The Utopians, guided by reason and also by their basically sound religion, have almost achieved a truly Christian ideal which they live by while we Christians do not. (Ames 160)

Term Paper on Dystopia the Idea of the Dystopia Is Assignment

In literature, the dystopia was addressed by many writers in works intended to be critical of their own time. In recent years, the dystopian writings of many continue to use their own social order as a starting place to produce a work critical of that society by mirroring portions of it in the new society they create. George Orwell saw the world of his novel 1984 as a dystopia, or a government that does not work and that harms its citizens. He analyzes the idea in two works, 1984 and Animal Farm, and what links the two most directly is that both are anti-utopian in nature, for Orwell had developed a certainty that government in a utopian society would always be corrupted and would lose sight of its principles because of expediency. In 1984, George Orwell warned of the seductions of government thought control as he saw them developing in the Soviet Union and elsewhere because of the tensions after World War II. Orwell showed a world in which thought control has been honed to a science and where every member of society shares in the underlying belief that thought control was a good and necessary thing.

Philip Rahv refers to Orwell as a genuine humanist and as a man who passed through the school of the revolutionary movement without being seduced by its doctrinaire attitudes. Instead, Orwell remained committed to the primary traditions of the British empirical mind, which Rahv believes left him immune to dogmatism:

It can be said that Orwell is the best kind of witness, the most reliable and scrupulous.

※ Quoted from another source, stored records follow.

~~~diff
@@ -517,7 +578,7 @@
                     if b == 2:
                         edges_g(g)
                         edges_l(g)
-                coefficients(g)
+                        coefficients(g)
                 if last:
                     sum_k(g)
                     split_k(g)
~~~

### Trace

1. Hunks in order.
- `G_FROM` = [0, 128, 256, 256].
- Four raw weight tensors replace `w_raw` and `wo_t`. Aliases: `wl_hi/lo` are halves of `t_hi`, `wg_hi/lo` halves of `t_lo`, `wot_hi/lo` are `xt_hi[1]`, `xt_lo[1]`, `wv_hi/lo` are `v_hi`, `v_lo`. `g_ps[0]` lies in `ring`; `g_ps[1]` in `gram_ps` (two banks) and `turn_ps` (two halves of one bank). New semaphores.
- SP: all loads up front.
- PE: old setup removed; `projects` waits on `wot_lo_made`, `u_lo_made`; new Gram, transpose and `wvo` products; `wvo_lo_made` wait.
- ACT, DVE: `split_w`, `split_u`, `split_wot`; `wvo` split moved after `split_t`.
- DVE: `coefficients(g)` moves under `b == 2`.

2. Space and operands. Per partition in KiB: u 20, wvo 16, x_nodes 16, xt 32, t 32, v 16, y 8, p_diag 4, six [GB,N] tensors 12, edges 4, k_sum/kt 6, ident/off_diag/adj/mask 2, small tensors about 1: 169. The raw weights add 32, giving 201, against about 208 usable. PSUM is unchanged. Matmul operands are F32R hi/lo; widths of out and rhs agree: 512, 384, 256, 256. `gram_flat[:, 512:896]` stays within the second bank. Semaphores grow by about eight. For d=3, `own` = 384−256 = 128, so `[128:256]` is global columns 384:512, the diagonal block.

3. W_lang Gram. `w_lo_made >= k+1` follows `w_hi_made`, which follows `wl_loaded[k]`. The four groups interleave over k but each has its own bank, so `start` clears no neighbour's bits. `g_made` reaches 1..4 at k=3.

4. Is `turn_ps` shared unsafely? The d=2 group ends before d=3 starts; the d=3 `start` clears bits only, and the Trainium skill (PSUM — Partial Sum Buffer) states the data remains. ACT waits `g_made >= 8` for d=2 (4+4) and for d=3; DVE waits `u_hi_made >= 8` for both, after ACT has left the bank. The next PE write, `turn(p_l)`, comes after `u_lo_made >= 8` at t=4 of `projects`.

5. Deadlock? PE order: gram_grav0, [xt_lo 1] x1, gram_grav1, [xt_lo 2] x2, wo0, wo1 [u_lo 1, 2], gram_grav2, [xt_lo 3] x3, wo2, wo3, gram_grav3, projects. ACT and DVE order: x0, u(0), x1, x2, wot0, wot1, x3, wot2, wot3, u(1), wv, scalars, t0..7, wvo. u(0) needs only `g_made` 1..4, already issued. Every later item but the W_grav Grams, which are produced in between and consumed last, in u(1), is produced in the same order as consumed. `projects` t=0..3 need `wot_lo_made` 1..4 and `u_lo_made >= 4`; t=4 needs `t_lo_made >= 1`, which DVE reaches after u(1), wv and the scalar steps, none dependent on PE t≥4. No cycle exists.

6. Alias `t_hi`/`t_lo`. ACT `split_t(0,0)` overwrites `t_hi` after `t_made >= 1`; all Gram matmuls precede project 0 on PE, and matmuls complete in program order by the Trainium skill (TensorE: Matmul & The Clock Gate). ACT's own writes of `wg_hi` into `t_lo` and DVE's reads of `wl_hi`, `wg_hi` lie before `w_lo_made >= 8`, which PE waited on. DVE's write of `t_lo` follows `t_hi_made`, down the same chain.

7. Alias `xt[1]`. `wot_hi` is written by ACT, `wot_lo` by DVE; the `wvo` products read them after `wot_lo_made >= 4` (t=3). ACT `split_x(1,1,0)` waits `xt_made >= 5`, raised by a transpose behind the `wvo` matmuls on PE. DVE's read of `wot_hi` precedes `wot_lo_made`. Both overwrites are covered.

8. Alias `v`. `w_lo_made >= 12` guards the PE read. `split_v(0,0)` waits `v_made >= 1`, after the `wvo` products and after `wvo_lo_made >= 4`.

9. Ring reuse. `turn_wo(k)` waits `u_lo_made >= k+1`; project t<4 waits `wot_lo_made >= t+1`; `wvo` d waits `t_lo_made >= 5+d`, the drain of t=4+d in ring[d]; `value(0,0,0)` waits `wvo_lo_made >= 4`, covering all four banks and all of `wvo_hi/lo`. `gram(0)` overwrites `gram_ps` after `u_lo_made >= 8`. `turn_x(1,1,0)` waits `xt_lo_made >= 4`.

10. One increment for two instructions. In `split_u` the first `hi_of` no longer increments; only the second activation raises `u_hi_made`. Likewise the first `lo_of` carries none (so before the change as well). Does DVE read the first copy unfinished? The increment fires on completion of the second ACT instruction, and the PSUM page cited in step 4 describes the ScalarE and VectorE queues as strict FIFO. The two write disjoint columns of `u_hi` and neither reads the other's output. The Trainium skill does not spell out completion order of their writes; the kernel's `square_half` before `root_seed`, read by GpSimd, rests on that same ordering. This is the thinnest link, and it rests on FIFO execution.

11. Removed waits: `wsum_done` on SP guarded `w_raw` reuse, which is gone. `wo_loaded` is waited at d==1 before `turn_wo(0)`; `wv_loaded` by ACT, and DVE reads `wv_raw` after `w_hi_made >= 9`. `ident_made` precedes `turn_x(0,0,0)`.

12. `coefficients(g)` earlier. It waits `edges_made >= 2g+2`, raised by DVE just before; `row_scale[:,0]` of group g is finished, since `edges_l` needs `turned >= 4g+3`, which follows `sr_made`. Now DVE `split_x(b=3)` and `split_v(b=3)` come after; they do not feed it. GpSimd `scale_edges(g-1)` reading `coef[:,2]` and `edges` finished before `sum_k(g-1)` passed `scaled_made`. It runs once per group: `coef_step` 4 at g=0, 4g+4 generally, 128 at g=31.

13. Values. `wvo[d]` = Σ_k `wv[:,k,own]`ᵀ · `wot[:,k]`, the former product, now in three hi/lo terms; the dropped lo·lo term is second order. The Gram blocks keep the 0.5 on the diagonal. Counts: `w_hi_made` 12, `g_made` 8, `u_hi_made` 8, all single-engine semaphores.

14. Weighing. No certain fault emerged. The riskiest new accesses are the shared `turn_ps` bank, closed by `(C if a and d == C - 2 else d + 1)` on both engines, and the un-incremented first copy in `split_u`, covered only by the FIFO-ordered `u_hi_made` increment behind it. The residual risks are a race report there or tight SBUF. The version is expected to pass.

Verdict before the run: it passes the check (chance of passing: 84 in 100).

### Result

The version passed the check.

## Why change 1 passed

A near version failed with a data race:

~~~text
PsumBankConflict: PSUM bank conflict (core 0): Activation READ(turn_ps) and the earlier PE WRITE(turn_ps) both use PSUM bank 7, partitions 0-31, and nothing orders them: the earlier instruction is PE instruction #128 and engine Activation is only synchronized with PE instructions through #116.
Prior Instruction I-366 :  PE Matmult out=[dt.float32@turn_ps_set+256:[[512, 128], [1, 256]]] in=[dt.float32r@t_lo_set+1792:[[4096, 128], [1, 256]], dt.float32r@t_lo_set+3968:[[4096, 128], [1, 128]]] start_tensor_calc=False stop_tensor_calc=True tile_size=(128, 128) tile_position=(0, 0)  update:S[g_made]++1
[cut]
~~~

All the more appalling, then, is the vision not of the remote but of the very close future evoked in his new novel, 1984 -- a vision entirely composed of images of loss, disaster, and unspeakable degradation. (Rahv 13)

Big Brother is modeled on Stalin. Goldstein, the dissident leader of Ingsoc, corresponds to Trotsky. The tenets of Communism are recognizable in the rules of Oceania, and the concept of doublethink is similar to the technique practiced by communists and their dupes. Rahv also notes that while the book can be seen as prophetic, the real importance of the work is in its ability to engage in the currents of the time:

Through the invention of a society of which he can be imaginatively in full command, Orwell is enabled all the more effectively to probe the consequences for the human soul of the system of oligarchic collectivism... (Rahv 16)

Orwell disliked and distrusted both Churchill and Stalin. He saw in the Tehran and Yalta conferences nothing more than a cynical plan for perpetuating an unjust system. This would be the germ of the political situation in 1984, with a world divided by three superpowers:

What 1984 does is to gather almost all the ideas, arguments, and problems of Orwell's previous work, fiction and nonfiction alike, and concentrate them in their most frightening, challenging form. To make the continuity even more striking, it does so by an infrastructure, immediately recognizable from his other fiction, in which the isolated hero-victim tries vainly to resist a hostile society and to seek a better life but is forced, after a series of misunderstandings and disappointments, to capitulate. (Reilly 5)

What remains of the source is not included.